Il Napoli, partito con una mestizia da “Ne me quitte pas” a ridosso della chiusura del calciomercato, adesso sembra Mozart de “Il flauto magico”, al pari solo del Bayern Monaco – almeno a guardare questo terzo giro di partite. E allora per una volta zero premura verso la scaramanzia, tanto gli altri lo dicono già: allenatori e calciatori sono rimasti stupiti, non è facile andare a segnare tre gol in Scozia, come sei in Olanda, o darne quattro al Liverpool, per quanto stropicciato, di Jürgen Klopp. Il Napoli di Champions non teme l’assalto a uomo dell’Ajax, ribattendo colpo su colpo, persino ribaltando uno svantaggio in uno stadio di fuoco, come non teme la gloria degli altri, e questo è un dato nuovo, dovuto al fatto che ha una geografia calcistico-emotiva differente e una fisicità prorompente anche nei più piccoli. Gioca a viso aperto, che tradotto significa che molti dei gol – come ora sa bene Alfred Schreuder, allenatore dell’Ajax – derivano da recuperi palla (pressing) alti, cioè impossibilità di movimento e ragionamento dell’impostazione avversaria, con una difesa che pesta i piedi a centrocampo; due terzini che spingono molto – nel caso della sera olandese Di Lorenzo e Olivera, ma va aggiunto Mario Rui nelle altre partite –, alternati o anche insieme, a riprova che il Napoli spinge tantissimo e non ha paura di giocare dietro l’uno contro uno: come ha insegnato l’architetto degli esterni Gian Piero Gasperini.

E poi ci sono le ali, se Politano e Lozano svolgono ottimamente il compito storico, Kvara incarna “l’irrazionale baggesco”: cioè la capacità di andare sempre oltre l’oltre. Dove c’è un dribbling pazzesco ne arriverà un secondo, e dove sembra essere finita la fantasia, con un difensore che ne ha preso le misure, ecco l’irrazionale, e cioè l’improvviso calcistico che irrompe in area e segna persino. 

Senza gettare croci sul passato, senza far pesare le storie, è evidente che Kvara ha qualcosa da Gengis Khan, un cavalcare in cerca della frontiera, con una forza che è oltreuropea.

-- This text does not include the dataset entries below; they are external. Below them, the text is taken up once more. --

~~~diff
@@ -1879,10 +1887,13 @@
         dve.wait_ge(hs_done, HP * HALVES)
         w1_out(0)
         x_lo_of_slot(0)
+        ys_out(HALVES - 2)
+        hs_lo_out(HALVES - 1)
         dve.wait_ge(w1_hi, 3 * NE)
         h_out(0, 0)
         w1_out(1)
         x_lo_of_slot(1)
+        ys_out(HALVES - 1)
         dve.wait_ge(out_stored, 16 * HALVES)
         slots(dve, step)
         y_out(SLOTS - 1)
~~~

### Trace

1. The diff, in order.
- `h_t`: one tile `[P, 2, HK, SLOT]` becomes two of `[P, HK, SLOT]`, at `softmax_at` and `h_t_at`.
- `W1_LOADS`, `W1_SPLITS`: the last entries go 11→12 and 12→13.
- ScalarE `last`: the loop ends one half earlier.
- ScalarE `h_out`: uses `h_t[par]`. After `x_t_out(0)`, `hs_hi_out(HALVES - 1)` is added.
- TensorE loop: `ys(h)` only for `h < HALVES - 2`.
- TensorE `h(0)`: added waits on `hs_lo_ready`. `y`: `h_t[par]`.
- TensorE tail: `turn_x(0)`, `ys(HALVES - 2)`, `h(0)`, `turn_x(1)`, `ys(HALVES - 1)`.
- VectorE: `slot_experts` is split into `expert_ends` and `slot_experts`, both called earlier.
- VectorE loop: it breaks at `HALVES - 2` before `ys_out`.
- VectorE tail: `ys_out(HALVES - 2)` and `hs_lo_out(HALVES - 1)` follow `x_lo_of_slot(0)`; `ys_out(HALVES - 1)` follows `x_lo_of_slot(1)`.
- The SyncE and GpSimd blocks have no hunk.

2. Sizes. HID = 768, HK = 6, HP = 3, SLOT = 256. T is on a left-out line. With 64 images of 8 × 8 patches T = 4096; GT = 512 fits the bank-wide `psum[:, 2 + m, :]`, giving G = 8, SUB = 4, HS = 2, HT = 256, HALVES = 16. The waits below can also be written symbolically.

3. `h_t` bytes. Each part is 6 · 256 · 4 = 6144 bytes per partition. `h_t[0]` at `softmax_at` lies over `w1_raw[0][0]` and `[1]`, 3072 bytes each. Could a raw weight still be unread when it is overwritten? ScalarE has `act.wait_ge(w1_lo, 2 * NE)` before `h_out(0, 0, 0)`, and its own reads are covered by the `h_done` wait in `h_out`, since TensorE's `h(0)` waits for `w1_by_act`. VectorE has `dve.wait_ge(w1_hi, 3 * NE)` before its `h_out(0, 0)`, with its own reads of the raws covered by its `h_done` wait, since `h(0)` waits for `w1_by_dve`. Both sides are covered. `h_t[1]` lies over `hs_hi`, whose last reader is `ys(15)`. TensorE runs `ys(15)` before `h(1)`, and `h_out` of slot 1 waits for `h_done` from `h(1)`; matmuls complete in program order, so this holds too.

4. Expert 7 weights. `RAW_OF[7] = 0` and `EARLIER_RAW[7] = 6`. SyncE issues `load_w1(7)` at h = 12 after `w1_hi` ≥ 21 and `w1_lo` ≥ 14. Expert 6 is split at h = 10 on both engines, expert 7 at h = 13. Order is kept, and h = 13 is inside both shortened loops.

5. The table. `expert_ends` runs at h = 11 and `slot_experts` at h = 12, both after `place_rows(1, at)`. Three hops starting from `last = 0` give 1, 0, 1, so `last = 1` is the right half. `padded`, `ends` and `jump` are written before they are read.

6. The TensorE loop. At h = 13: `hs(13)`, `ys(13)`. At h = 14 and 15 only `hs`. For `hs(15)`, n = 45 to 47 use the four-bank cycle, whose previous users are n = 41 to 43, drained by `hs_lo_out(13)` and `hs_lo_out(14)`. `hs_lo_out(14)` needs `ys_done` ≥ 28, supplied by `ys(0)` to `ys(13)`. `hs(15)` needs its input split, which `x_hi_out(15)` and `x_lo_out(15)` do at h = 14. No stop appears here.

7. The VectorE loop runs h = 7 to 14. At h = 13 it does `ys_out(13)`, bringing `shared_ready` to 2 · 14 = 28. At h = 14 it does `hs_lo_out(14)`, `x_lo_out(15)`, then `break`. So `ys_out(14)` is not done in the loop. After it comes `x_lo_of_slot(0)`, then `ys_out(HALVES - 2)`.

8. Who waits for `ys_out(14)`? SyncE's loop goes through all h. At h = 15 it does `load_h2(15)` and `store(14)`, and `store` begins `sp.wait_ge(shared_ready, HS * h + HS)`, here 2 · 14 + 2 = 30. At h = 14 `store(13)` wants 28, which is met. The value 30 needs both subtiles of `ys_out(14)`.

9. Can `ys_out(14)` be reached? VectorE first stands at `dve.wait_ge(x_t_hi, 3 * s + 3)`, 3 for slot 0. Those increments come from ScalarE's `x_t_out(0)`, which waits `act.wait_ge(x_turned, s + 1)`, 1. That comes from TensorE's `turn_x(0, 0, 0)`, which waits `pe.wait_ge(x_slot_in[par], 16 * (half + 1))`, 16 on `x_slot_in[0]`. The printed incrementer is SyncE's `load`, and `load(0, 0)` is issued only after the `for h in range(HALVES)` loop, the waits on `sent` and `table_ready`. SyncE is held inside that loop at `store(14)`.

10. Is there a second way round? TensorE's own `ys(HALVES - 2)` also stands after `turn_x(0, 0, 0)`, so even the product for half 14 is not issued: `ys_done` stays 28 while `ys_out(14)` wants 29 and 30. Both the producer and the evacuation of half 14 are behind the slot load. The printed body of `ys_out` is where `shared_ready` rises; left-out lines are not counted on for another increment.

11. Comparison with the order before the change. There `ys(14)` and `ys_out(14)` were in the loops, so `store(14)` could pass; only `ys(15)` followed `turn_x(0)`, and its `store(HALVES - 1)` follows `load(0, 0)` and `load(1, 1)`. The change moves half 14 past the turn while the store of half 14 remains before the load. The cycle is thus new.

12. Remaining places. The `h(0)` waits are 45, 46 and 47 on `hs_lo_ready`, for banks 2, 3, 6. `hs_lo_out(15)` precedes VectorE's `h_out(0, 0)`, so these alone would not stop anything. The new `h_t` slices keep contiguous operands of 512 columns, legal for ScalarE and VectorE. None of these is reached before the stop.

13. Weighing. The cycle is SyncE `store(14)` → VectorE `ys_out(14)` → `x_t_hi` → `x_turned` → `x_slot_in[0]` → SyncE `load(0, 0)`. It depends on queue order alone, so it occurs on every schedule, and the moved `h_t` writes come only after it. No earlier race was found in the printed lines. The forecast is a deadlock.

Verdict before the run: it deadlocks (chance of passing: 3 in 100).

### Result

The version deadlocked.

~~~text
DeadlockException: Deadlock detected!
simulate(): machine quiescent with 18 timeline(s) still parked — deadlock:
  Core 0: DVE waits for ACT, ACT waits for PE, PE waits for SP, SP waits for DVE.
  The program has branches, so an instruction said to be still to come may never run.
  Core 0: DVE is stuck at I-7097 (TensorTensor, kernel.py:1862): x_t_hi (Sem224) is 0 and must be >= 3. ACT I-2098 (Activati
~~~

Lo stesso discorso vale per Kim, è difficile trovare un adattamento così immediato con controllo del territorio, la Casa Bianca ne comprerebbe subito il brevetto, visto che dal Vietnam all’Afghanistan provano quello che al difensore sudcoreano è riuscito in due mesi. Su Raspadori – quello che sembrava venire in ultimo come il corvo di Calvino – ci sarebbe solo da intervistare Wayne Rooney, e poi Diego Simeone per suo figlio, due staffette: la prima senza legami di sangue. 

Infine i tre colonizzatori del centrocampo: Lobotka, Anguissa, Zielinski, implacabili e geometrici, fisici e palleggianti, come se giocassero in Premier League e quindi nella vera Europa del calcio, che nemmeno la Brexit ha cancellato: cioè l’Inghilterra. È un Napoli dei nomi del domani, del futuro, dell’anno che verrà. Non ha i Messi, i Neymar né Mbappè e nemmeno palloni d’oro in pectore come Benzema, ma uno spirito alpino, da arrampicata, che lo rende sfacciato, come lo erano solo le squadre di Brian Clough. Viene da evocare il primo Barcellona di Pep Guardiola, ma senza tiki-taka e con più verticalità, quasi che il divertimento fosse nell’andare in porta e non nel tenere palla, in questa irruenza c’è l’unica vena di calcio italiano. Il resto è una squadra europea che non ha cancellato l’Est e che ha inglobato l’Africa, quasi una lezione politica. Quando tutto sembra perduto c’è Napoli, l’ultima speranza per l’umanità diceva Luciano De Crescenzo, la penultima per il calcio italiano.